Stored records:
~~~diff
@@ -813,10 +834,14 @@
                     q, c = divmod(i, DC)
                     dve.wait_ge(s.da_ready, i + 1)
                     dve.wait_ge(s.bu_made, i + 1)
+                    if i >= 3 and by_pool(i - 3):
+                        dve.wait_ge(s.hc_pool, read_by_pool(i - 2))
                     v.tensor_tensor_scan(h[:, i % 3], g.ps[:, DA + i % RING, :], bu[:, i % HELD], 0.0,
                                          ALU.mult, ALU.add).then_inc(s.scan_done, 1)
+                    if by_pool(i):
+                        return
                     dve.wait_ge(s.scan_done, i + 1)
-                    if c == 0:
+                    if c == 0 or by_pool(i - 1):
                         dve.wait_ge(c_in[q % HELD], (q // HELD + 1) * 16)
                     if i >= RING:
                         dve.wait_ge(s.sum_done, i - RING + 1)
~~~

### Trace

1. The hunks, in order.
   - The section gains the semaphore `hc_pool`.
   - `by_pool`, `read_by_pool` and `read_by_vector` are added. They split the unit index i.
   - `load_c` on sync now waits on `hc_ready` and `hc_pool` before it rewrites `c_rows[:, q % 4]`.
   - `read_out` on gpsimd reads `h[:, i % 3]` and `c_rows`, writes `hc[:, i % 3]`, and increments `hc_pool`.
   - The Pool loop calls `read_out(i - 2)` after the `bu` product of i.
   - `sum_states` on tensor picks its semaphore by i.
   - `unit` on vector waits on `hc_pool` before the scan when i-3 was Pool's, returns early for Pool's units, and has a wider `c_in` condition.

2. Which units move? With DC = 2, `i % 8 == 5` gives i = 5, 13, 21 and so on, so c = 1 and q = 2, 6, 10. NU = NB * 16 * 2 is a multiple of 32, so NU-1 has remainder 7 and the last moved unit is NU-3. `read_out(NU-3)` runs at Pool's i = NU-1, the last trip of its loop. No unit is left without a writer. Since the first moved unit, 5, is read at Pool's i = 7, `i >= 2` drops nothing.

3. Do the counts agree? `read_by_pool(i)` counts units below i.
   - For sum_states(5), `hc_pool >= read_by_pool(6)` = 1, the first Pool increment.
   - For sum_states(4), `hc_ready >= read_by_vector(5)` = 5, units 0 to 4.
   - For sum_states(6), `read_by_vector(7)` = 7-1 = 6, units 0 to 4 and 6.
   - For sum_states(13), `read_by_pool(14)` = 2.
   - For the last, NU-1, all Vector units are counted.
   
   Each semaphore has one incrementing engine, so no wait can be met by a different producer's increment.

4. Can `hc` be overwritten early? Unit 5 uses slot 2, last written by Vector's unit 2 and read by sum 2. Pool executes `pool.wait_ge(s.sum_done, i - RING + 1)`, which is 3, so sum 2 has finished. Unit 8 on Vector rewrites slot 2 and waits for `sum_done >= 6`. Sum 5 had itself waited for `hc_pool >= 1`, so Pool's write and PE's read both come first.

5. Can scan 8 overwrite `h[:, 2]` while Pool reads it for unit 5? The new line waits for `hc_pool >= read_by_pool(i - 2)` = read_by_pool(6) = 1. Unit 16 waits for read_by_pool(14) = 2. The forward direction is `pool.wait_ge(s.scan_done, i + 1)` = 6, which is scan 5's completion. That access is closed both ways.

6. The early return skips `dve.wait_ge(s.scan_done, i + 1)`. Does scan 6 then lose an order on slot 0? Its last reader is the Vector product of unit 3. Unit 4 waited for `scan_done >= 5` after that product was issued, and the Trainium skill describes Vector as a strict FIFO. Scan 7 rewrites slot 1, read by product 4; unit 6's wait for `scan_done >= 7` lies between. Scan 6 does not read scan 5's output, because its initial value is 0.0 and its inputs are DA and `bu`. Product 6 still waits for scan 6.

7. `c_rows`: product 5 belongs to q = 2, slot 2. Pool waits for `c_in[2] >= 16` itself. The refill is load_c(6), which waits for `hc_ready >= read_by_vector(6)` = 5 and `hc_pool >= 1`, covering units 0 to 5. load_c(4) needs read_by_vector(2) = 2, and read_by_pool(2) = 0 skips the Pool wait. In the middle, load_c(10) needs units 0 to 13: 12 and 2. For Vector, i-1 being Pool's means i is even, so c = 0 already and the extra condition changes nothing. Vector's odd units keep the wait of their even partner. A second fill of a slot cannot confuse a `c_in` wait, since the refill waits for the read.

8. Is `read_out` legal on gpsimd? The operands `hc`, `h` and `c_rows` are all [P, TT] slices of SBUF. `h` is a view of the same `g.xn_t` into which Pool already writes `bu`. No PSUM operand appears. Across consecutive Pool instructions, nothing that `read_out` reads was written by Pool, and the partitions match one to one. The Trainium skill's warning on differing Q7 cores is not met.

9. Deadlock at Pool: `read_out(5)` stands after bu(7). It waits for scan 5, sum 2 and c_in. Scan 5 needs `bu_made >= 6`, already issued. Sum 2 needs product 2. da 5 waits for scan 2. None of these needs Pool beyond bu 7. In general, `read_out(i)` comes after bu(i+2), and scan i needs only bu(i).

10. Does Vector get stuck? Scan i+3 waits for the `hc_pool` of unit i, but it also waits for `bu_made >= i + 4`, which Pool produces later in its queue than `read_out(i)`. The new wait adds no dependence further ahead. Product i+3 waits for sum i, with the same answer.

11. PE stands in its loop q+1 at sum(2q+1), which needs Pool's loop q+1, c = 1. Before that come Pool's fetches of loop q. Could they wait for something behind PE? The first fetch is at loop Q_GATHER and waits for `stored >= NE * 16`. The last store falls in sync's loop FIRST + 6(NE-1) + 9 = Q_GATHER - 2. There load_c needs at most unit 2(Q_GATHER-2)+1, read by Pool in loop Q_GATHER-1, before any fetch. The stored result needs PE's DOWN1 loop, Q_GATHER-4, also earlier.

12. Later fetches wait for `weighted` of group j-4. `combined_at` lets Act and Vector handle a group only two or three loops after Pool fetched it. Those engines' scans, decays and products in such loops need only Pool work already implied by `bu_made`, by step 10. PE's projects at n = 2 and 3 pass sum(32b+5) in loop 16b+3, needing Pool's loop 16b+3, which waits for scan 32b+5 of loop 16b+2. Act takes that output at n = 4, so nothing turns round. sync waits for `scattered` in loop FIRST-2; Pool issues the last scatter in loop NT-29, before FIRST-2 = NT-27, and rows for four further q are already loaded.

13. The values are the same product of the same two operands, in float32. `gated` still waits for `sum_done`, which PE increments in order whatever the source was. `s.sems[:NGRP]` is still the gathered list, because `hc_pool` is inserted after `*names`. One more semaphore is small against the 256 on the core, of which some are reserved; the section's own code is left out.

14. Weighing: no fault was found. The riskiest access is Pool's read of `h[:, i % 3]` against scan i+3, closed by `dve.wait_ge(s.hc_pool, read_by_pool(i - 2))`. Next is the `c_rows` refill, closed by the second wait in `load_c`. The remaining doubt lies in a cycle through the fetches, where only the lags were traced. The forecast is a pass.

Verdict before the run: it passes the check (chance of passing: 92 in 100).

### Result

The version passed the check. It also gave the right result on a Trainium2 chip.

Problem to work on: A word-for-word restatement of all the records is required.

Response:
~~~diff
@@ -813,10 +834,14 @@
                     q, c = divmod(i, DC)
                     dve.wait_ge(s.da_ready, i + 1)
                     dve.wait_ge(s.bu_made, i + 1)
+                    if i >= 3 and by_pool(i - 3):
+                        dve.wait_ge(s.hc_pool, read_by_pool(i - 2))
                     v.tensor_tensor_scan(h[:, i % 3], g.ps[:, DA + i % RING, :], bu[:, i % HELD], 0.0,
                                          ALU.mult, ALU.add).then_inc(s.scan_done, 1)
+                    if by_pool(i):
+                        return
                     dve.wait_ge(s.scan_done, i + 1)
-                    if c == 0:
+                    if c == 0 or by_pool(i - 1):
                         dve.wait_ge(c_in[q % HELD], (q // HELD + 1) * 16)
                     if i >= RING:
                         dve.wait_ge(s.sum_done, i - RING + 1)
~~~

### Trace

1. The hunks, in order.
   - The section gains the semaphore `hc_pool`.
   - `by_pool`, `read_by_pool` and `read_by_vector` are added. They split the unit index i.
   - `load_c` on sync now waits on `hc_ready` and `hc_pool` before it rewrites `c_rows[:, q % 4]`.
   - `read_out` on gpsimd reads `h[:, i % 3]` and `c_rows`, writes `hc[:, i % 3]`, and increments `hc_pool`.
   - The Pool loop calls `read_out(i - 2)` after the `bu` product of i.
   - `sum_states` on tensor picks its semaphore by i.
   - `unit` on vector waits on `hc_pool` before the scan when i-3 was Pool's, returns early for Pool's units, and has a wider `c_in` condition.

2. Which units move? With DC = 2, `i % 8 == 5` gives i = 5, 13, 21 and so on, so c = 1 and q = 2, 6, 10. NU = NB * 16 * 2 is a multiple of 32, so NU-1 has remainder 7 and the last moved unit is NU-3. `read_out(NU-3)` runs at Pool's i = NU-1, the last trip of its loop. No unit is left without a writer. Since the first moved unit, 5, is read at Pool's i = 7, `i >= 2` drops nothing.

3. Do the counts agree? `read_by_pool(i)` counts units below i.
   - For sum_states(5), `hc_pool >= read_by_pool(6)` = 1, the first Pool increment.
   - For sum_states(4), `hc_ready >= read_by_vector(5)` = 5, units 0 to 4.
   - For sum_states(6), `read_by_vector(7)` = 7-1 = 6, units 0 to 4 and 6.
   - For sum_states(13), `read_by_pool(14)` = 2.
   - For the last, NU-1, all Vector units are counted.
   
   Each semaphore has one incrementing engine, so no wait can be met by a different producer's increment.

4. Can `hc` be overwritten early? Unit 5 uses slot 2, last written by Vector's unit 2 and read by sum 2. Pool executes `pool.wait_ge(s.sum_done, i - RING + 1)`, which is 3, so sum 2 has finished. Unit 8 on Vector rewrites slot 2 and waits for `sum_done >= 6`. Sum 5 had itself waited for `hc_pool >= 1`, so Pool's write and PE's read both come first.

5. Can scan 8 overwrite `h[:, 2]` while Pool reads it for unit 5? The new line waits for `hc_pool >= read_by_pool(i - 2)` = read_by_pool(6) = 1. Unit 16 waits for read_by_pool(14) = 2. The forward direction is `pool.wait_ge(s.scan_done, i + 1)` = 6, which is scan 5's completion. That access is closed both ways.

6. The early return skips `dve.wait_ge(s.scan_done, i + 1)`. Does scan 6 then lose an order on slot 0? Its last reader is the Vector product of unit 3. Unit 4 waited for `scan_done >= 5` after that product was issued, and the Trainium skill describes Vector as a strict FIFO. Scan 7 rewrites slot 1, read by product 4; unit 6's wait for `scan_done >= 7` lies between. Scan 6 does not read scan 5's output, because its initial value is 0.0 and its inputs are DA and `bu`. Product 6 still waits for scan 6.

7. `c_rows`: product 5 belongs to q = 2, slot 2. Pool waits for `c_in[2] >= 16` itself. The refill is load_c(6), which waits for `hc_ready >= read_by_vector(6)` = 5 and `hc_pool >= 1`, covering units 0 to 5. load_c(4) needs read_by_vector(2) = 2, and read_by_pool(2) = 0 skips the Pool wait. In the middle, load_c(10) needs units 0 to 13: 12 and 2. For Vector, i-1 being Pool's means i is even, so c = 0 already and the extra condition changes nothing. Vector's odd units keep the wait of their even partner. A second fill of a slot cannot confuse a `c_in` wait, since the refill waits for the read.

8. Is `read_out` legal on gpsimd? The operands `hc`, `h` and `c_rows` are all [P, TT] slices of SBUF. `h` is a view of the same `g.xn_t` into which Pool already writes `bu`. No PSUM operand appears. Across consecutive Pool instructions, nothing that `read_out` reads was written by Pool, and the partitions match one to one. The Trainium skill's warning on differing Q7 cores is not met.

9. Deadlock at Pool: `read_out(5)` stands after bu(7). It waits for scan 5, sum 2 and c_in. Scan 5 needs `bu_made >= 6`, already issued. Sum 2 needs product 2. da 5 waits for scan 2. None of these needs Pool beyond bu 7. In general, `read_out(i)` comes after bu(i+2), and scan i needs only bu(i).

10. Does Vector get stuck? Scan i+3 waits for the `hc_pool` of unit i, but it also waits for `bu_made >= i + 4`, which Pool produces later in its queue than `read_out(i)`. The new wait adds no dependence further ahead. Product i+3 waits for sum i, with the same answer.

11. PE stands in its loop q+1 at sum(2q+1), which needs Pool's loop q+1, c = 1. Before that come Pool's fetches of loop q. Could they wait for something behind PE? The first fetch is at loop Q_GATHER and waits for `stored >= NE * 16`. The last store falls in sync's loop FIRST + 6(NE-1) + 9 = Q_GATHER - 2. There load_c needs at most unit 2(Q_GATHER-2)+1, read by Pool in loop Q_GATHER-1, before any fetch. The stored result needs PE's DOWN1 loop, Q_GATHER-4, also earlier.

12. Later fetches wait for `weighted` of group j-4. `combined_at` lets Act and Vector handle a group only two or three loops after Pool fetched it. Those engines' scans, decays and products in such loops need only Pool work already implied by `bu_made`, by step 10. PE's projects at n = 2 and 3 pass sum(32b+5) in loop 16b+3, needing Pool's loop 16b+3, which waits for scan 32b+5 of loop 16b+2. Act takes that output at n = 4, so nothing turns round. sync waits for `scattered` in loop FIRST-2; Pool issues the last scatter in loop NT-29, before FIRST-2 = NT-27, and rows for four further q are already loaded.

13. The values are the same product of the same two operands, in float32. `gated` still waits for `sum_done`, which PE increments in order whatever the source was. `s.sems[:NGRP]` is still the gathered list, because `hc_pool` is inserted after `*names`. One more semaphore is small against the 256 on the core, of which some are reserved; the section's own code is left out.

14. Weighing: no fault was found. The riskiest access is Pool's read of `h[:, i % 3]` against scan i+3, closed by `dve.wait_ge(s.hc_pool, read_by_pool(i - 2))`. Next is the `c_rows` refill, closed by the second wait in `load_c`. The remaining doubt lies in a cycle through the fetches, where only the lags were traced. The forecast is a pass.

Verdict before the run: it passes the check (chance of passing: 92 in 100).

### Result

The version passed the check. It also gave the right result on a Trainium2 chip.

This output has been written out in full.